Department of Physical Medicine and Rehabilitation, Johns Hopkins University School of Medicine, Baltimore, Maryland; Department of Neuroscience, Johns Hopkins University School of Medicine, Baltimore, Maryland.
Department of Physical Medicine and Rehabilitation, Johns Hopkins University School of Medicine, Baltimore, Maryland.
Arch Phys Med Rehabil. 2019 Jul;100(7):1289-1293. doi: 10.1016/j.apmr.2018.12.032. Epub 2019 Jan 23.
The goal was to examine the outcomes of an existing swallow screen protocol in comparison to results from a formal videofluoroscopic protocol.
Prospective cohort study.
Acute hospital.
Patients after acute stroke (N=48).
Not applicable.
The Johns Hopkins Hospital Brain Rescue Unit 3 oz Swallow Screen was implemented by nursing staff upon admission. Videofluoroscopy was conducted within 72 hours of diagnostic neuroimaging and initial swallow screen. Predictive values of the bedside swallow screen (pass/fail) for clinical judgment of dysphagia on videofluoroscopy (presence/absence) were calculated. Overall impairment scores from the Modified Barium Swallowing Impairment Profile were analyzed with respect to swallow screen results.

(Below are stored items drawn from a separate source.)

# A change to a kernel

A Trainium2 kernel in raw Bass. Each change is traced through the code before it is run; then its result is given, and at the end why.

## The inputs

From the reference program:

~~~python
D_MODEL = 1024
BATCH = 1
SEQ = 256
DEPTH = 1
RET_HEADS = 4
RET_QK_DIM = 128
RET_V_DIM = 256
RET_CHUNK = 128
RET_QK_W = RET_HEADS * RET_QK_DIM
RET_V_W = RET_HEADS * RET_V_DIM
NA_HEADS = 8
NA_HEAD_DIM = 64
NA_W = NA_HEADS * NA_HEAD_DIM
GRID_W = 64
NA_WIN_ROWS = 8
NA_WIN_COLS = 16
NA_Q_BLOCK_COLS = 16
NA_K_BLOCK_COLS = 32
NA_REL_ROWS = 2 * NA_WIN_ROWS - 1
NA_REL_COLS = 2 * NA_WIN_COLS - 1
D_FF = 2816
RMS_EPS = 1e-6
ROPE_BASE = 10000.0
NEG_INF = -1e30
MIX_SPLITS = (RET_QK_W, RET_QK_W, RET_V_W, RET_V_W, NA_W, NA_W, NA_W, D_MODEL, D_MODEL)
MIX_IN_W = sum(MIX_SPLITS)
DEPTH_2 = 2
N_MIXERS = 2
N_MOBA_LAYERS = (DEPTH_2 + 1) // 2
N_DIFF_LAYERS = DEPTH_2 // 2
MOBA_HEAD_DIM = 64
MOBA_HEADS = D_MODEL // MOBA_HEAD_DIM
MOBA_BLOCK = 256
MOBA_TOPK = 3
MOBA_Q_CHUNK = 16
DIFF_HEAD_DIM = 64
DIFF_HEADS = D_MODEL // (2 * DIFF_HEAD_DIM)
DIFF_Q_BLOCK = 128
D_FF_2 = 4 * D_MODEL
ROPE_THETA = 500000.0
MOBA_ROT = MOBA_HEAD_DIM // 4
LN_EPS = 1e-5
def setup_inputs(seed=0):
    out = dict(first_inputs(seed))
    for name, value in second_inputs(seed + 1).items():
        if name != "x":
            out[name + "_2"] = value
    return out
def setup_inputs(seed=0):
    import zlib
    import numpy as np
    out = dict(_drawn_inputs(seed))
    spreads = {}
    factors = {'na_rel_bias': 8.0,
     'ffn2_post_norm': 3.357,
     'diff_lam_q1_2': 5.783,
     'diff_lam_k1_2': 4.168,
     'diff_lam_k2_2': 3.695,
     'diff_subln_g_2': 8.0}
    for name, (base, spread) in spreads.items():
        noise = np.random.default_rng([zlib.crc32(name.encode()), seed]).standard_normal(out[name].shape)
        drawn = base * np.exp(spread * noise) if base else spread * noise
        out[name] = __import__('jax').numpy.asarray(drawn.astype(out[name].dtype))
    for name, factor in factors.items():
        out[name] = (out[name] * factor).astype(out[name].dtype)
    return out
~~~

Thirteen participants failed the swallow screen, and 35 passed. Of the 35 patients who passed the swallow screen, 15 were clinically diagnosed with dysphagia on videofluoroscopy. Although pass/fail of the swallow screen was not a significant predictor of presence/absence of dysphagia, a logistic regression model including components of Laryngeal Elevation, Laryngeal Vestibule Closure, and Anterior Hyoid Excursion, and sex was statistically significant for swallow screen outcome.
The results of this study suggest that a swallow screen of aspiration risk can identify patients with the most need for videofluoroscopic evaluation and dysphagia management. Additionally, patients who fail a swallow screen are more likely to present with physiologic impairments related to airway protection on videofluoroscopy.
本研究旨在比较现有的吞咽筛查方案与正式的视频透视吞咽造影检查(VFSS)结果,以评估现有吞咽筛查方案的效果。
前瞻性队列研究。
急性医院。
急性脑卒中患者(N=48)。
无。
入院时由护理人员实施约翰霍普金斯医院脑复苏单位 3 盎司吞咽筛查,在诊断性神经影像学检查和初始吞咽筛查后 72 小时内进行 VFSS。计算床边吞咽筛查(通过/失败)对 VFSS 上临床判断吞咽困难(存在/不存在)的预测值。采用改良吞咽障碍评估量表(MBSS)的总体损伤评分分析吞咽筛查结果。
13 名参与者吞咽筛查失败,35 名参与者通过。在通过吞咽筛查的 35 名患者中,15 名患者在 VFSS 上被临床诊断为吞咽困难。尽管吞咽筛查的通过/失败并不是吞咽困难存在/不存在的显著预测因素,但包括喉抬高、喉前庭关闭和前舌骨运动在内的逻辑回归模型,以及性别,对吞咽筛查结果具有统计学意义。
该研究结果表明,对吸入风险的吞咽筛查可以识别最需要 VFSS 评估和吞咽困难管理的患者。此外,吞咽筛查失败的患者在 VFSS 上更有可能表现出与气道保护相关的生理损伤。